概要
https://thinkingmachines.ai/blog/defeating-nondeterminism-in-llm-inference/
詳細内容
## Defeating Nondeterminism in LLM Inference
https://thinkingmachines.ai/blog/defeating-nondeterminism-in-llm-inference/
Thinking Machines Labは、LLM推論の非決定性の根源がバッチ不変性の欠如にあることを突き止め、RMSNorm、行列乗算、Attentionにおけるバッチ不変カーネルの実装戦略を通じて、真に再現可能な推論結果の達成を可能にする方法を詳述しています。
**Content Type**: Research & Analysis
**Scores**: Signal:5/5 | Depth:5/5 | Unique:5/5 | Practical:4/5 | Anti-Hype:5/5
**Main Journal**: 97/100 | **Annex Potential**: 98/100 | **Overall**: 96/100
**Topics**: [[LLM Inference, Reproducibility, Batch Invariance, GPU Kernels, On-Policy RL]]
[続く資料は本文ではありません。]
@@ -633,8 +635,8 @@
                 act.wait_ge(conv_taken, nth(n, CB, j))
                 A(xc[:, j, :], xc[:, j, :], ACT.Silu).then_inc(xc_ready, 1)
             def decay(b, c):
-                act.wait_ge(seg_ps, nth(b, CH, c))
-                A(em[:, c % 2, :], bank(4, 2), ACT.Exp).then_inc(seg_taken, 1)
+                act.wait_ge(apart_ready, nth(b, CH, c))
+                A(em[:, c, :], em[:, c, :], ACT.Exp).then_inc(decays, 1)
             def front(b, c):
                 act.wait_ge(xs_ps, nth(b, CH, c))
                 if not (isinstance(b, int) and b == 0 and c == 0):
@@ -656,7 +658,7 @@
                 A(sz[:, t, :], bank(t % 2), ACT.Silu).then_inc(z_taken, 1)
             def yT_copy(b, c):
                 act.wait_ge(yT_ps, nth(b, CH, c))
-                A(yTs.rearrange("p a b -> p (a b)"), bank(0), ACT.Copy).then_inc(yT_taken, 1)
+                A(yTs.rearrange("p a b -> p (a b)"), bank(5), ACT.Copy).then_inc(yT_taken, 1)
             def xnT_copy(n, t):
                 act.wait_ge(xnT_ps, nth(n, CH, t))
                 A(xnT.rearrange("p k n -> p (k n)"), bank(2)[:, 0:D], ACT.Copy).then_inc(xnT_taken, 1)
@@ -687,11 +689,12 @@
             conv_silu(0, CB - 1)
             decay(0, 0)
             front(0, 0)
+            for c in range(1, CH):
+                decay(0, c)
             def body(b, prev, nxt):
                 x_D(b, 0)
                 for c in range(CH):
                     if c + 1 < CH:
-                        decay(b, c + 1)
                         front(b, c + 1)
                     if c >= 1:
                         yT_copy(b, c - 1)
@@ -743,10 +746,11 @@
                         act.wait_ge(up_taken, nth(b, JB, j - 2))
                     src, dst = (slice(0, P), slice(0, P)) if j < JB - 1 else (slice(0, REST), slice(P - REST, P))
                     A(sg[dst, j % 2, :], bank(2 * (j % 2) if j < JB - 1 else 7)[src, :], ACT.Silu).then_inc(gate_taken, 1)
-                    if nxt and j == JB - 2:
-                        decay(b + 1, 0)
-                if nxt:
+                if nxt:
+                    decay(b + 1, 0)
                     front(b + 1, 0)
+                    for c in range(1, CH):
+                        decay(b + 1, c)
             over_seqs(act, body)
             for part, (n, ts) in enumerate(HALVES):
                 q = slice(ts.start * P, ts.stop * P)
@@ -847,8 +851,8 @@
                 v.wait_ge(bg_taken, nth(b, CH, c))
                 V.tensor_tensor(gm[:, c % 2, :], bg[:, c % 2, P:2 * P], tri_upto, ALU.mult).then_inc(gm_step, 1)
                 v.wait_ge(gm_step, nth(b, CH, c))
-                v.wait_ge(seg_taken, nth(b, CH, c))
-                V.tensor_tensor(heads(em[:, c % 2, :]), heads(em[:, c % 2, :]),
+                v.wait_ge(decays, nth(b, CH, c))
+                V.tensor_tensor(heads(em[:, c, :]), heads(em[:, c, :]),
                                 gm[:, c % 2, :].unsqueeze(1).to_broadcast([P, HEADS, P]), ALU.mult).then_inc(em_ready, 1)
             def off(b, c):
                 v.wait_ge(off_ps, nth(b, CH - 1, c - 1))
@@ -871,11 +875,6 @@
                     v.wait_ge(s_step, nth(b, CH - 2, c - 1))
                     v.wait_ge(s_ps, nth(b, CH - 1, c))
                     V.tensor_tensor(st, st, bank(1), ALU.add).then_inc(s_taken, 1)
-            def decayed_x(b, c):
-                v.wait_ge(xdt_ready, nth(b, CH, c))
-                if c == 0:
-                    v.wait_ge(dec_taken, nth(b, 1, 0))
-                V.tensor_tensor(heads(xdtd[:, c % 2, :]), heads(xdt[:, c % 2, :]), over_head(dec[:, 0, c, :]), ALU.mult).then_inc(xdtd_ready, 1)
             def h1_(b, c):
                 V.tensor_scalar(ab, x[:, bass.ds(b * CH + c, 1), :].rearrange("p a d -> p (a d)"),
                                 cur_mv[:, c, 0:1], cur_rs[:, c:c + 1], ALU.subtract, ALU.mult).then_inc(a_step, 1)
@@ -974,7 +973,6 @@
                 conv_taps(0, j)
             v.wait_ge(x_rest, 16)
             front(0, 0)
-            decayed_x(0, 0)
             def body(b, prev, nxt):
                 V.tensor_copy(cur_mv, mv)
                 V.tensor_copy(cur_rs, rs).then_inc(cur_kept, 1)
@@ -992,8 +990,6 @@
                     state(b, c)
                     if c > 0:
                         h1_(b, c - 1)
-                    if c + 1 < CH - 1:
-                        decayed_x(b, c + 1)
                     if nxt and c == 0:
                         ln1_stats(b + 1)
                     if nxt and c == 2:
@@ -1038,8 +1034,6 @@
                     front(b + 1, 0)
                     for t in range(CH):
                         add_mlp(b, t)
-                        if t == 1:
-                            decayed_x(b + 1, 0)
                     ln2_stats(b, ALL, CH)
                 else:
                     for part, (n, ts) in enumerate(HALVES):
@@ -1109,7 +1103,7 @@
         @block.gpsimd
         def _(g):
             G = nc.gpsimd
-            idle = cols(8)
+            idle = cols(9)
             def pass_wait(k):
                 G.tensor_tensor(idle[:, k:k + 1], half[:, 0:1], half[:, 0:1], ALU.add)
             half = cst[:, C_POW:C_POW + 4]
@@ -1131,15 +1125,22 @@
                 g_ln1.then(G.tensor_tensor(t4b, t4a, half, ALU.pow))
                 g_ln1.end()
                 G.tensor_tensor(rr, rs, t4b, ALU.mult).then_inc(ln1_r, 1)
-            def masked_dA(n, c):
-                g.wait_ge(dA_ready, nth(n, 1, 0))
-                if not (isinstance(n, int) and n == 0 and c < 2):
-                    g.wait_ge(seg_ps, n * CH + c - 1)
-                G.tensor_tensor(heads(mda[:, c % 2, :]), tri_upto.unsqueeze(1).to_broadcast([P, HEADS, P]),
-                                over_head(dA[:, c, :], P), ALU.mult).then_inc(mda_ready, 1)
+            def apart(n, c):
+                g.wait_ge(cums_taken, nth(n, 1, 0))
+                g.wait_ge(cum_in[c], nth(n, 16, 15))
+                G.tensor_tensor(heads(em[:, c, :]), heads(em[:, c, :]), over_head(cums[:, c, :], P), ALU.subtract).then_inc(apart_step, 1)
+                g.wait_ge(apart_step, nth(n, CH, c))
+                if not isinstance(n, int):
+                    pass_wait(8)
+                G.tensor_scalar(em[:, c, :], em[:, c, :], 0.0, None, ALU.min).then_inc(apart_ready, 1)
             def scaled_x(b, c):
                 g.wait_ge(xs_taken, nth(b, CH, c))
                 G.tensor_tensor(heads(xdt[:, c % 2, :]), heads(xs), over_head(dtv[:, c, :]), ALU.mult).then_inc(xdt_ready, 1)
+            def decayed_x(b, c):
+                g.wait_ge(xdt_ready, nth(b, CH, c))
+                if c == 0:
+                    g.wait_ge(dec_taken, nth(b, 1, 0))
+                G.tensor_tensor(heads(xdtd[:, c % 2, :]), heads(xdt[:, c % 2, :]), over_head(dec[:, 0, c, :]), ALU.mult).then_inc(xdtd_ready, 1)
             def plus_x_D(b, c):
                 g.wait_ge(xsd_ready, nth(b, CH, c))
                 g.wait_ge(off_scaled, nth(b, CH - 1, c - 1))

LLM推論において、たとえ温度設定を0にしても結果が非決定的になる問題は、多くの開発者がLLMアプリケーションの信頼性とデバッグに直面する課題でした。本稿は、この非決定性の一般的な原因として挙げられる「並列処理と浮動小数点演算の非結合性」が主要な犯人ではないことを論破し、その真の根源が推論カーネルの「バッチ不変性」の欠如にあることを明らかにしています。
この問題は、推論サーバーにかかる負荷(バッチサイズ)が各リクエストの計算結果に微細な影響を与え、ユーザーの視点から見るとLLMの出力が非決定的になることに起因します。これは、GPUだけでなくCPUやTPUベースの推論エンドポイントでも発生します。
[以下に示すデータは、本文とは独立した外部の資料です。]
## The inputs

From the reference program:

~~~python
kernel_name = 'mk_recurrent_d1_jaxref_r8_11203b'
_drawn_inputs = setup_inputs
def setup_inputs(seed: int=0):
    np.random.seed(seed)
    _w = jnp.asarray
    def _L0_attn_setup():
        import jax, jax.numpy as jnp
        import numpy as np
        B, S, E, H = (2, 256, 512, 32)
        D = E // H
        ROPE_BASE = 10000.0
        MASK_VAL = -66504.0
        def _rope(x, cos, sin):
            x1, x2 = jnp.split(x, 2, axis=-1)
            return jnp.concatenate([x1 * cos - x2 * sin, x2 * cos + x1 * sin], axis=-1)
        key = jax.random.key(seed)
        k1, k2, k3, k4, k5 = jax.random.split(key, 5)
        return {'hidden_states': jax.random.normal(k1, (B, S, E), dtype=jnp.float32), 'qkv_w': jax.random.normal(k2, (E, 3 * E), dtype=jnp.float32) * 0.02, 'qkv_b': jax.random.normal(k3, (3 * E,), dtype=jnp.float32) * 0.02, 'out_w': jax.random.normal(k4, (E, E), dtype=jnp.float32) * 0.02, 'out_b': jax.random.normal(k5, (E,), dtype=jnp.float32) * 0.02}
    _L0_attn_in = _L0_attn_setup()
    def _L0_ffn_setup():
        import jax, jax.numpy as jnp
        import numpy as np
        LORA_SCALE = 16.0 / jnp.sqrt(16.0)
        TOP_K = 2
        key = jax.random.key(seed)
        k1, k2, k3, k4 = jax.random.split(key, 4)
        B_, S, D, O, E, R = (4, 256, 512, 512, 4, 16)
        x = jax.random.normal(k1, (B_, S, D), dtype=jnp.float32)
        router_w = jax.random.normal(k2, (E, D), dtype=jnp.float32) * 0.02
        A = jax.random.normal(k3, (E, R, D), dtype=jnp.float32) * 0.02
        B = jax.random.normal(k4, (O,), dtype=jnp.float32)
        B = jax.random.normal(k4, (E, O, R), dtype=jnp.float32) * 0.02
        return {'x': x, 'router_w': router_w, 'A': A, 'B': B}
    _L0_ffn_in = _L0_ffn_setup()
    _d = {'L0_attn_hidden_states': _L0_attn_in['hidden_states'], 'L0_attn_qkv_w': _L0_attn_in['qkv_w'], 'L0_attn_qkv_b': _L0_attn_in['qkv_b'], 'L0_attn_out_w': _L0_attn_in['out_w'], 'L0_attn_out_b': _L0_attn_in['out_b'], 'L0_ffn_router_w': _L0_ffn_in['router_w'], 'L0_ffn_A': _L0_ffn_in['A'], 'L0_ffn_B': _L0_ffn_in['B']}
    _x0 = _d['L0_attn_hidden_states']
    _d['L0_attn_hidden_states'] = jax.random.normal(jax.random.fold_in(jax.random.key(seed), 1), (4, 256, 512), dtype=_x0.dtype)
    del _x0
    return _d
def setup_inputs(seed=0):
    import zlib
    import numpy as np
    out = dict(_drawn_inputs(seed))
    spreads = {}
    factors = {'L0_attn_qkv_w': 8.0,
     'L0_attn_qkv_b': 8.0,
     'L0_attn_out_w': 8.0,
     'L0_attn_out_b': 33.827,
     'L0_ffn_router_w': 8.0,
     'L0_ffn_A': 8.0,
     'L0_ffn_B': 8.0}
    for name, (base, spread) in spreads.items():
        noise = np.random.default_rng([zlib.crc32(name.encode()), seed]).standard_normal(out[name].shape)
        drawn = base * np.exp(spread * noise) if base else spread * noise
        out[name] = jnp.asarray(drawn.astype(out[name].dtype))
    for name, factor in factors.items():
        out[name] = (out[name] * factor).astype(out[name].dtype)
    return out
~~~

ウェブアプリケーションエンジニアにとって重要なのは、この非決定性がLLMを組み込んだプロダクトの予測可能性を損ない、デバッグを極めて困難にすることです。特に、LLMを強化学習(RL)のポリシーとして利用する場合、推論と学習の数値的な不一致は「オンポリシーRL」を事実上「オフポリシーRL」に変質させ、学習の安定性と効率を著しく低下させます。
本稿は、このバッチ不変性を達成するための具体的なカーネル実装戦略を提供します。RMSNorm、行列乗算、AttentionといったLLMの主要な計算ブロックにおいて、データ並列化や固定サイズ分割(Fixed Split-KV Strategy)などの手法を用いることで、バッチサイズに依存しない一貫した計算順序を保証できることを示しています。これにより、わずかな性能低下と引き換えに、ビット単位で再現可能な推論結果を得られます。
vLLMのFlexAttentionバックエンドを利用した実験では、非決定的な環境で80種類ものユニークな補完結果が得られたのに対し、バッチ不変カーネルを用いることで1000回の補完が全て同一になることが実証されました。この技術は、LLMを活用するシステムの堅牢性を高め、デバッグを容易にし、特に強化学習におけるモデルの学習効率と安定性を飛躍的に向上させるための重要な基礎となります。